DMCGONAGIL said:
I understand the relays and the fuse block/distribution block, but is it always necessary to use a solenoid, or when you have more equipment?
Great drawing for anything Halogen, Pretty over the top for anything LED. And I am not trying to derate the drawing by any means but there are some redundancies that only complicate the system, and are not needed.
Realistically, The solenoid is huge overkill for an LED up fit. Many Solenoids are generally rated for 85 - 100 amps, We carry them that can handle 200, and there are some that are bigger. Off the shelf relays are commonly rated at 30/40 amps NO/NC. Granted there are others of those as well, but they are not as common. So if your entire LED load is 7.5 amps, you could replace the $35 solenoid with a standard $5 relay, and be just fine. I would have 2 fuse blocks though, 1 ign hot and 1 batt hot.
I want to point out to; solenoids have 2 different ratings, Intermittent, and Continuous. I have heard so many people say "Go get a ford starter solenoid" for this type of system, which is wrong. The starter solenoid is intermittent duty and will not last. It is better to head to your local RV dealer and get what they will probably call a "Battery shut off" solenoid. What you really need is a “continuous duty” solenoid.
Relay triggers only take around 250 mA. So you could use a much smaller gauge wire from the switch to the relay. 18 is fine, but you could go down to 22 if you wanted with no problems. 18 is a lot easier to work with and will save you a few bucks.
The 10 gauge to the relays is great for high powered lights, but for LED, 14 gauge would be more than plenty and still meet
NFPA requirements, even on very long runs.
The Wigwag modules generally have a power lead, and a trigger wire.

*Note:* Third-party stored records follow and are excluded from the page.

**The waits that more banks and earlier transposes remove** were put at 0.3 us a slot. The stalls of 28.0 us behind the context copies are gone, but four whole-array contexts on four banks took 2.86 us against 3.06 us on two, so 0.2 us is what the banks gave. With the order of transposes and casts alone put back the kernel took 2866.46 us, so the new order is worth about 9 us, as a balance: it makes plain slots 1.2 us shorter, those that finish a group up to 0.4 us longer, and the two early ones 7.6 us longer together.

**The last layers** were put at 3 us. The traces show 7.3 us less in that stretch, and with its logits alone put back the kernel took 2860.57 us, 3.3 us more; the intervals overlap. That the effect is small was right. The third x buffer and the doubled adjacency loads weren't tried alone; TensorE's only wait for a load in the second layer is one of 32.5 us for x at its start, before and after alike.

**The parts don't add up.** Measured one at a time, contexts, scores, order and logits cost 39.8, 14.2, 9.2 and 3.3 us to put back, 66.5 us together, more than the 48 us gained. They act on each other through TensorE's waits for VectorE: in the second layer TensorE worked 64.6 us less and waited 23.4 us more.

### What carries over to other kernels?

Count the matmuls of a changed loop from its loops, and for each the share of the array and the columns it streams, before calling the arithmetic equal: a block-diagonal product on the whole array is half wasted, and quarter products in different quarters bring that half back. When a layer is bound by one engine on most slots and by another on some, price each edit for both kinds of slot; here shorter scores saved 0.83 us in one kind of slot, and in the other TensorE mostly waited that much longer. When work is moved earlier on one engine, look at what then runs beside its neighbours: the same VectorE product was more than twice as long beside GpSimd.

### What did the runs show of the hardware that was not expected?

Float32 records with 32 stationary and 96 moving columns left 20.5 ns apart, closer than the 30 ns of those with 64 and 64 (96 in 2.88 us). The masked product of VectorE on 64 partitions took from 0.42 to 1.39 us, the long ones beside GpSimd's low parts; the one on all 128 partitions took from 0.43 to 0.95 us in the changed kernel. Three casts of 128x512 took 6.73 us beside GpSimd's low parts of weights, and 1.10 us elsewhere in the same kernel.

The power lead could go straight to the fuse panel, and the trigger lead to the switch, eliminating another Relay. They do not have any parasitic draw when they are off, so you don’t have to worry about killing your battery.
I also am not entirely sure why you have a relay on the siren?? I would run the siren straight to the fuse block and eliminate a failure point.
The inline fuses after the relays are redundant and not needed since you have a fuse block in place. If you had multiple lines coming off the relay going to separate areas of the vehicle, then those fuses could be usefull, but still pretty redundant.
I see why you would run each switch to an individual fuse, but again, redundant and not needed. It will add a spaghetti mess to your switch panel when really you only need 1 “switch power” lead that will branch off to each switch. If you were not using relays, YOU WOULD fuse each individually.
I would also add a diode across the coil of the solenoid, to help suppress the high voltage Coil inductance that can kill LEDS.
And not that this is on the drawing, but I feel I should point it out because there always seems to be confusion on this. All the grounds should go to a chassis ground, NOT to the battery. IF you want to go to the battery, you SHOULD fuse the grounds AT the battery. I know, seems weird, BUT say you hook your grounds to the battery lug that goes to the ground post, then the ground cable that attaches to the body, or to the engine block starts to fail or become disconnected, the only way the vehicle is going to get a ground to turn the starter, is to try and complete the circuit through the auxillary grounds you attached to the battery lug. This can do some serious damage to equipment. If you fuse those grounds, then the fuse should blow preventing bigger problems with your equipment, but to be safe, I would just run them to the chassis.
For someone that is trying to put together a very safe system though, this is a decent diagram and will be way overkill for most applications.